Bernd Scherer, Professor of Finance, EDHEC Business School, Member, EDHEC-Risk Institute
Asset allocation for sovereign wealth funds (SWFs) predominantly focuses on optimal portfolio choice with non-tradable wealth (usually resource-based wealth like underground oil). In this framework SWFs will — depending on their preferences — allocate their resources towards a combination of minimum-variance portfolio, speculative demand and hedging demand (against oil price shocks). The generic advice from these models is to invest less in assets with strong positive oil price correlation and instead increase the exposure to recession-hedging assets like government bonds that pay off well if oil prices are down. SWFs following this advice would have avoided in 2008 the large losses incurred with more traditional asset allocation advice. This is essentially a risk management argument with strong support in economic theory. Oil price movements are unpredictable and volatile with extremely wide confidence intervals.

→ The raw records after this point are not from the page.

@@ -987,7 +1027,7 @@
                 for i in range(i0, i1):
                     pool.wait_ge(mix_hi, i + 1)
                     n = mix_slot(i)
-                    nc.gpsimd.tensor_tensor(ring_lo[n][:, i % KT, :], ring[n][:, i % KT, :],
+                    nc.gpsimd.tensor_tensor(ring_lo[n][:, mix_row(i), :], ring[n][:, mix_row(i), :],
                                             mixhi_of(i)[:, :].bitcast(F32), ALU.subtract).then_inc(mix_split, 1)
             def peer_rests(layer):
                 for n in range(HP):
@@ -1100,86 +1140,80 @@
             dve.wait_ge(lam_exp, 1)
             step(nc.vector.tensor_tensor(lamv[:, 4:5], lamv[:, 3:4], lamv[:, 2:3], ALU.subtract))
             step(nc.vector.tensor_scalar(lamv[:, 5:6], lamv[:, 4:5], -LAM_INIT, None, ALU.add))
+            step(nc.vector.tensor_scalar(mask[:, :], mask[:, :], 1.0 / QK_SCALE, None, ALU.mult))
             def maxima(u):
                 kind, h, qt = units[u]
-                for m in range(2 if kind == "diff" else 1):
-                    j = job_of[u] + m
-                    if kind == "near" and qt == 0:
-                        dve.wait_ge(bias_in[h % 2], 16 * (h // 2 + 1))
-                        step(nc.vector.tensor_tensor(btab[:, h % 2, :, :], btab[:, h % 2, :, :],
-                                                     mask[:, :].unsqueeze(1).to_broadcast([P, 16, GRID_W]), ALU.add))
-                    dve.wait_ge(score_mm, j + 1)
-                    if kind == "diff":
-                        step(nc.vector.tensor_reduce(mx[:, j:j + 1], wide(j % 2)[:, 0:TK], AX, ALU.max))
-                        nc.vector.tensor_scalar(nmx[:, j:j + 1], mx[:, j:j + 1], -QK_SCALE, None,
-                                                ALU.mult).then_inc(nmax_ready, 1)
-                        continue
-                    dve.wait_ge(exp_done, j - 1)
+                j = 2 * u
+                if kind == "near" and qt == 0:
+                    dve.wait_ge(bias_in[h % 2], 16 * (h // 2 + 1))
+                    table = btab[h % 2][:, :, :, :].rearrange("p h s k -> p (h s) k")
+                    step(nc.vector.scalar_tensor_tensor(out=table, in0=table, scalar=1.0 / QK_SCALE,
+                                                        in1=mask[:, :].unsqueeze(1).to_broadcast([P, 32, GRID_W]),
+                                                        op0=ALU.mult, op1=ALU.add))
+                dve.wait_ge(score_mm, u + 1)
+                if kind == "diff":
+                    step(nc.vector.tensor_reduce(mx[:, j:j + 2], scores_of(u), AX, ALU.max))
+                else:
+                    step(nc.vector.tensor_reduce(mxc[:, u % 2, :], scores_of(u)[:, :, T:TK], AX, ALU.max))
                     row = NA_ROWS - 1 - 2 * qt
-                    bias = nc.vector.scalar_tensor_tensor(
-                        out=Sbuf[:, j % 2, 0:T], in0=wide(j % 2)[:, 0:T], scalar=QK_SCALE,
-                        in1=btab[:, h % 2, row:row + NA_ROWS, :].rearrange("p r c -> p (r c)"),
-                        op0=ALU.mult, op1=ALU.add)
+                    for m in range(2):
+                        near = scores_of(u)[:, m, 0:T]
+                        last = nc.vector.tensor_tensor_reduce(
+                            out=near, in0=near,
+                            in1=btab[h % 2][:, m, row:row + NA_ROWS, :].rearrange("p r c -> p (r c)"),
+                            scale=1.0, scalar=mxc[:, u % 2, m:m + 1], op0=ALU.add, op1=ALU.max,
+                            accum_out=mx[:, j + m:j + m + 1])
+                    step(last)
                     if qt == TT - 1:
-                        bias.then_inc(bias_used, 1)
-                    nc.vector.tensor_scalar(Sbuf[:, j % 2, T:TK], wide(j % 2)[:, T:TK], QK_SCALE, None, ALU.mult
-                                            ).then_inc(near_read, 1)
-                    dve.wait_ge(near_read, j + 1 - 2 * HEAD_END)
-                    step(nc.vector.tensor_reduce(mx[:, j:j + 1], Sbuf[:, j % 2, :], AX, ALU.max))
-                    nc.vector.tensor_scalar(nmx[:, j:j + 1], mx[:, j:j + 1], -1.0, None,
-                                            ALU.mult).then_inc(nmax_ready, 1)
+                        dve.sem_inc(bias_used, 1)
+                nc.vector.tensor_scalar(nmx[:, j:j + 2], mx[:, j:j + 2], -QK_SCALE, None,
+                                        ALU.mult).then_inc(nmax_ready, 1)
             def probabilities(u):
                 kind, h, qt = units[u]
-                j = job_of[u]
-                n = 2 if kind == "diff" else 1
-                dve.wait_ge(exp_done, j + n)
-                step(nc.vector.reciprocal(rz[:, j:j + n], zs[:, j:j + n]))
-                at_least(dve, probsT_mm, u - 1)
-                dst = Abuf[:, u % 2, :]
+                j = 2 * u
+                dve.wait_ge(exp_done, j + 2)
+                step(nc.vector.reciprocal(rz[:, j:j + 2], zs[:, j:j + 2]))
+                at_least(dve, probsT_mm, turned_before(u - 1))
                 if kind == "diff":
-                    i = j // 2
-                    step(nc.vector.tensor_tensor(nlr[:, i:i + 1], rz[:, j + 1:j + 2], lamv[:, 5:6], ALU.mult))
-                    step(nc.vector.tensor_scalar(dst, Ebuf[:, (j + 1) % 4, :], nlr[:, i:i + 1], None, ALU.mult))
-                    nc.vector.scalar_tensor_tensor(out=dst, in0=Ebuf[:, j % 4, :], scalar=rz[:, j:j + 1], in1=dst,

Little research so far has been undertaken in the area of FX reserve-related SWF investments. Resource-based SWF assets are financed through (owned/taxed) foreign currency earnings on commodity exports. These assets provide a very good representation of sovereign wealth that can be used to manage macroeconomic risks or intergenerational distribution. However, many Asian SWFs are instead financed from FX reserves after periods of significant reserve accumulation. Reserve accumulation in managed exchange rate regimes is usually accompanied by sterilisation (ie, the domestic currency created to purchase foreign assets is sterilised through local currency debt issuance). Given that we can think of these funds as being financed through borrowed funds (local currency debt) it is not always clear that they represent net sovereign wealth. In fact, not only do assets grow but so do liabilities (issued bonds for sterilisation purposes). As a consequence, increased economic leverage should induce more conservative asset allocation policies. This illustrates the need to move from an SWF-centric framework to an asset/liability approach integrating sovereign liabilities (monetary base, local and foreign debt). Instead of focusing on SWF assets and liabilities in isolation, the SWF is now integrated into total sovereign assets and liabilities. This is analogous to modern pension fund investing where a pension fund is being integrated into the corporate balance sheet and capital structure (enterprise-wide risk management) rather than managed in isolation. The size of local- and foreign-currency-denominated debt (or contingent liabilities towards pension systems or industries) relative to foreign reserves and sovereign assets will, for example, determine sovereign leverage and is expected to have a material impact on optimal sovereign asset management. Our research asks how to derive the optimal dynamic asset allocation (DAA) for sovereign assets given different drivers of economic risks as well as varying levels of debt.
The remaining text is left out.